55 「彼女のためなら男は変わる!?」
五月病も吹き飛ぶような、強烈な大人の洗礼をコーヒーの香りと共に体験した直後の事。
ところで、その頃は「ツッパリブーム」なるものが巻き起こっておりました。
まあ、そういうブームが無くても、この頃は所謂ちょっとやんちゃな「不良っぽい男」に男子も女子も憧れている時代で、クラスの中でも、何故か優等生よりも頭の悪い乱暴者っぽいやつのがモテたりするという、その後の社会から考えると真逆の現象が起こるのでした。
その辺は、もしかすると生命の本能であるところの強いものに惹かれるという遺伝子的な何かが関係するのかもしれませんが・・・、まあ要するに、何も考えないで憧れちゃうというのは、未熟ゆえなのでしょう。

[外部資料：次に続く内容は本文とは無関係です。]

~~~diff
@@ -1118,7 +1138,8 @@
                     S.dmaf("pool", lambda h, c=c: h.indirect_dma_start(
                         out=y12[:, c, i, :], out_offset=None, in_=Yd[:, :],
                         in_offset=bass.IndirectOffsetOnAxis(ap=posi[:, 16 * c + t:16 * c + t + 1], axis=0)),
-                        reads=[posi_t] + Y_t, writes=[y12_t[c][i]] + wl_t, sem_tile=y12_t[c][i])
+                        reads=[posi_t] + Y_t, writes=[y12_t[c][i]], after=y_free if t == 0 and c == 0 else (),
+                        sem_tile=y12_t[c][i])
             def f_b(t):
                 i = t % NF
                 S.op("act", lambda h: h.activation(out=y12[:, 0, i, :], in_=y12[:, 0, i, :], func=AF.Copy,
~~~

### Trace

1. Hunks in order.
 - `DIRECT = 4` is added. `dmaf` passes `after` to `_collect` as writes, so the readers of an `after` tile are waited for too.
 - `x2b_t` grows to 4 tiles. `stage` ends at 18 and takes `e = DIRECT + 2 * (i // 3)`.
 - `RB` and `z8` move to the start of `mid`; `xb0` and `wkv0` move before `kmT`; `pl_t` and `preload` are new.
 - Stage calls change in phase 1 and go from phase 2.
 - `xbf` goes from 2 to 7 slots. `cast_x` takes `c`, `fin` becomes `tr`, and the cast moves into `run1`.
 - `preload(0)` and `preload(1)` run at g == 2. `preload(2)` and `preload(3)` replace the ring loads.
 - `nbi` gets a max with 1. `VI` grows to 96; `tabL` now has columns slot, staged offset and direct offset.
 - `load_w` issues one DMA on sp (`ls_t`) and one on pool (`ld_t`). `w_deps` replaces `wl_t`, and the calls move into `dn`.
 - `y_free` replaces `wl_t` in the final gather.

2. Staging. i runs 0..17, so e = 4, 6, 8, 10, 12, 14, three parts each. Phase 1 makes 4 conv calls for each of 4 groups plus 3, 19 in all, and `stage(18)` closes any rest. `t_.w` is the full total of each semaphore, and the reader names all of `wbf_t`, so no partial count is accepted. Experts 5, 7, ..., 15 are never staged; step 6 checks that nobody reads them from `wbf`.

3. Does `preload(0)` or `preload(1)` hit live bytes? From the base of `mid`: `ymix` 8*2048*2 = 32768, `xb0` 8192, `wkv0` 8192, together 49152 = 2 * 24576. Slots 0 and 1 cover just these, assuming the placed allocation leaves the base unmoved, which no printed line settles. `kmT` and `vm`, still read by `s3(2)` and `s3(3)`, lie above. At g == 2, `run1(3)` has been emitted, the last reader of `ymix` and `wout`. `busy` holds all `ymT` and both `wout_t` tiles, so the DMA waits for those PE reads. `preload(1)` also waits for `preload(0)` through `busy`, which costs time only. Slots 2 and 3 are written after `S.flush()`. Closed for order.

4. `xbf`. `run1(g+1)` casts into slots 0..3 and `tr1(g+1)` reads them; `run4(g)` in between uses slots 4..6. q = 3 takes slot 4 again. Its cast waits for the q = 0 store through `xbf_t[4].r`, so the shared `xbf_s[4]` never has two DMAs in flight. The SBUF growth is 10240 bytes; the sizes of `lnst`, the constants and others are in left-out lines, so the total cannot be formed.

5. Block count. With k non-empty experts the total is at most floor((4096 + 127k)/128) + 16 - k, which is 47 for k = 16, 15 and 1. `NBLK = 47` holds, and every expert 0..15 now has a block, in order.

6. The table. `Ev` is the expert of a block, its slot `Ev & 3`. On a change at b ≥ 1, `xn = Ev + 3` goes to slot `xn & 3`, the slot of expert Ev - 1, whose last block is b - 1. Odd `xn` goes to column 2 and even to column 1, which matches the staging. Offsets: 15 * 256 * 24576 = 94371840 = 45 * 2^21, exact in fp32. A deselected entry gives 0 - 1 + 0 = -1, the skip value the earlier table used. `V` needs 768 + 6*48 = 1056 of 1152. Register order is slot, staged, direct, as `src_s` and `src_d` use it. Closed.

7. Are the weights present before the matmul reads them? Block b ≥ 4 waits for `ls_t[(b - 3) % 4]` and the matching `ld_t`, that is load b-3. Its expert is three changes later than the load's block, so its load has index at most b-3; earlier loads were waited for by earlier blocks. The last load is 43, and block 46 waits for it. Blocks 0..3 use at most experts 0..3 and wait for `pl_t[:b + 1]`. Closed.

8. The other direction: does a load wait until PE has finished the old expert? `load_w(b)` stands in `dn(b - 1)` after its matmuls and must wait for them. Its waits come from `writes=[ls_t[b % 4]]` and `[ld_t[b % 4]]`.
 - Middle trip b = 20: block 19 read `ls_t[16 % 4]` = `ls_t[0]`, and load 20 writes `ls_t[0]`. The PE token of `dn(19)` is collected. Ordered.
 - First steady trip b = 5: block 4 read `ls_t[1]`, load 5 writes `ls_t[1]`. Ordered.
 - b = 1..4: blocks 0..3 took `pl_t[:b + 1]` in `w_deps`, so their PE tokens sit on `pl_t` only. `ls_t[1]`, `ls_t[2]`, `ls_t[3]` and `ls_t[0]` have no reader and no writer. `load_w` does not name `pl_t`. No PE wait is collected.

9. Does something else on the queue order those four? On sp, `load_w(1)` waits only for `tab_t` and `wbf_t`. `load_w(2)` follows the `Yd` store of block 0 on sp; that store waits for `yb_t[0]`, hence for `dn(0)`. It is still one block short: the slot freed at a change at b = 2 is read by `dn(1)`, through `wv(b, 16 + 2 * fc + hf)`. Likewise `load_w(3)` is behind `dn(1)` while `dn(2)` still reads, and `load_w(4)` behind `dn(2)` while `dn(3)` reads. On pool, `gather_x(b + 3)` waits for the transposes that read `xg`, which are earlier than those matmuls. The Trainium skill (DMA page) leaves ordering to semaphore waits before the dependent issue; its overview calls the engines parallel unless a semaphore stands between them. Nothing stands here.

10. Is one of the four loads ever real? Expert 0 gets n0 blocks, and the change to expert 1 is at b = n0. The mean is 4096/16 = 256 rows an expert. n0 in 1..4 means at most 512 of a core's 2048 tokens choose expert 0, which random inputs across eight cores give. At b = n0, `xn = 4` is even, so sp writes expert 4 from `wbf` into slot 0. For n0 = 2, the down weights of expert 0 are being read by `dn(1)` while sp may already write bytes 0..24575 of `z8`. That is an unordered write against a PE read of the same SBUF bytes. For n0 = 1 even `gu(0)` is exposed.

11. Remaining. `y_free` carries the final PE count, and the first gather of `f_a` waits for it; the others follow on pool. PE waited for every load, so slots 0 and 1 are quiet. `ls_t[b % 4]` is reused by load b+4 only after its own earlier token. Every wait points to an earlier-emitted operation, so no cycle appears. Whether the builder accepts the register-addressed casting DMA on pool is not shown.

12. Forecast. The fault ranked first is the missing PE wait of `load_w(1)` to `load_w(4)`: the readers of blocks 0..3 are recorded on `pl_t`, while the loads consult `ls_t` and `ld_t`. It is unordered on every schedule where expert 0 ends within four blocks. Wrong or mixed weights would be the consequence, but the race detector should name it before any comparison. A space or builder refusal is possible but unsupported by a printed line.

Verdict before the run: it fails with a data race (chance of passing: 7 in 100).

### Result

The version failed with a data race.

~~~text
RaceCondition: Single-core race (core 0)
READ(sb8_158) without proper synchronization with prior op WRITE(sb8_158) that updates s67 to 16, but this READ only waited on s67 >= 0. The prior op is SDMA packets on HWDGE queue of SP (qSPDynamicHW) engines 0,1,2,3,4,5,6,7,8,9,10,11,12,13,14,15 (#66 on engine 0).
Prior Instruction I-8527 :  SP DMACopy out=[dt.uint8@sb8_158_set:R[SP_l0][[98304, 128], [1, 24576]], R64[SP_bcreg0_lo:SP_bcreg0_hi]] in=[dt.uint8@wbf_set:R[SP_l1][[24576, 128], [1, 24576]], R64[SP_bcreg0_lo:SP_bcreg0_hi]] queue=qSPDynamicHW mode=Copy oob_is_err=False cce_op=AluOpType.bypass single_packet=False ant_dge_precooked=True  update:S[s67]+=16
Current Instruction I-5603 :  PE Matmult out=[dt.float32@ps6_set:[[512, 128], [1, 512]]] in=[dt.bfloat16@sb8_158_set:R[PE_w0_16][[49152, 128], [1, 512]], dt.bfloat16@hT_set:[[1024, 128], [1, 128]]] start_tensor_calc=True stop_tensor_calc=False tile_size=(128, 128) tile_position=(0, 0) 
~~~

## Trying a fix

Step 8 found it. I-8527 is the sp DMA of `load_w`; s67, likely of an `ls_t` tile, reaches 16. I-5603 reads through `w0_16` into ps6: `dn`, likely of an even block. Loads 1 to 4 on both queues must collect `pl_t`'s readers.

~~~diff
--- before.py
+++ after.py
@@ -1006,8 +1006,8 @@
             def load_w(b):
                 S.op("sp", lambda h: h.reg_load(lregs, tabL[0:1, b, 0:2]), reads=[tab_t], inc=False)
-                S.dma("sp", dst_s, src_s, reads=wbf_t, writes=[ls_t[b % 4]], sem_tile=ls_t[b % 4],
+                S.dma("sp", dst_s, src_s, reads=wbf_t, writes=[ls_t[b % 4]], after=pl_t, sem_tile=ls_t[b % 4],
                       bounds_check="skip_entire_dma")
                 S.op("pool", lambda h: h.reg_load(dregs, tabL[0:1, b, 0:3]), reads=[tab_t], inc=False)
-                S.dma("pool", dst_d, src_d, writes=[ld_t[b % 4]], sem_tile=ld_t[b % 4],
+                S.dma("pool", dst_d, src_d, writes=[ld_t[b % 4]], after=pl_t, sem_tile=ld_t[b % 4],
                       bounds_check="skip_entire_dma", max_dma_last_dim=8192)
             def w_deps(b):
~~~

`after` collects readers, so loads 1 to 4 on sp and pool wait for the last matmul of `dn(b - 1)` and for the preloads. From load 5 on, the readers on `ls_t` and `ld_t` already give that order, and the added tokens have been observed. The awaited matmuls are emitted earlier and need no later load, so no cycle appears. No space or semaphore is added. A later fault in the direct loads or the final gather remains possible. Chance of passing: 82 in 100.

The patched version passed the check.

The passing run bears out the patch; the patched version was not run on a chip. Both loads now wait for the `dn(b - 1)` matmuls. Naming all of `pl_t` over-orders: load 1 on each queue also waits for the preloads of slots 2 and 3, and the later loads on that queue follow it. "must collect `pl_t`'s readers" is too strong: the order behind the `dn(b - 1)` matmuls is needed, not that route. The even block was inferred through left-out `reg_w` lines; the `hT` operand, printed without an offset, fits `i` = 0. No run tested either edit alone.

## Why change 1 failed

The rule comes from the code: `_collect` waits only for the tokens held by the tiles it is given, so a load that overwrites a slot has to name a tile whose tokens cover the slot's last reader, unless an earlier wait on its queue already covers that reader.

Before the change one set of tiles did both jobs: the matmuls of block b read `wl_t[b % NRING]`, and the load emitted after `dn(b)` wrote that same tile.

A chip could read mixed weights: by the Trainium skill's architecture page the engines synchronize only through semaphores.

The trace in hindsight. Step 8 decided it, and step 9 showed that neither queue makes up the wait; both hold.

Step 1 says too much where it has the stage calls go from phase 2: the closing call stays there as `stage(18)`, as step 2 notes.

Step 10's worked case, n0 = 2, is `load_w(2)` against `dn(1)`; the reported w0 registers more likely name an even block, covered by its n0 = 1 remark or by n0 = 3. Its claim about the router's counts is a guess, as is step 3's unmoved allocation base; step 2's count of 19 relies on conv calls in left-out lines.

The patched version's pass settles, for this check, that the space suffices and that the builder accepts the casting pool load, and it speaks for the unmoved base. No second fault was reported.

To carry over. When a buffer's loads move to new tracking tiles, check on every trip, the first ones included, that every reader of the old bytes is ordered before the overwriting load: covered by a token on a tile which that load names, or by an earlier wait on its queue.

そんなわけで、私たちも例外ではなく、男子たちはこのツッパリブームにガッツリはまるのでした。
そんな五月も終わり頃の事。
「ねえ、ユキ! 最近、駅の側に出来た新しいクレープ屋さん知ってる?
今日さ、リョウコ達と一緒に、みんなで食べに行く事になったんだけど、ユキも来なさいよ!」
「すまんな、エリ。 今日は先約があるんだ。悪いけど女子たちで行ってくれよ。」
「・・・。 何よ? 私の用事よりも大事な事が、他にあるわけ?」
「あの、エリさん・・・。 顔がめちゃくちゃ怖いですよ?・・・。
そうじゃなくて、今日はエーちゃんと男同士の約束があるんだよ。今日以外ならまた相手してやるから、悪いな。」
「ふ~ん・・・。 あっ、タカコ! なんかさ、今日渡辺の馬鹿が兼末と一緒にさ、私達よりも大切な、いかがわしい男同士の約束があるから、クレープ屋なんてバカバカしくて付き合えないんだって。 仕方ないから、私達だけで行きましょ。」
「はあ!? おい、お前! エーちゃんまで巻き込んで、なにしようってのさ! めんどくさいから、もうこの場で突き落とすよ!」
「えっ!? ちょっ! 凄い力!!! 死ぬ!マジで死ぬ!!! 死んじゃうから!!!」
そんなやり取りがありながらも、私とエーちゃんは初心を貫くべく・・・、野郎二人で、地元駅から少し離れた中心部の駅へと移動し、映画館に入ります。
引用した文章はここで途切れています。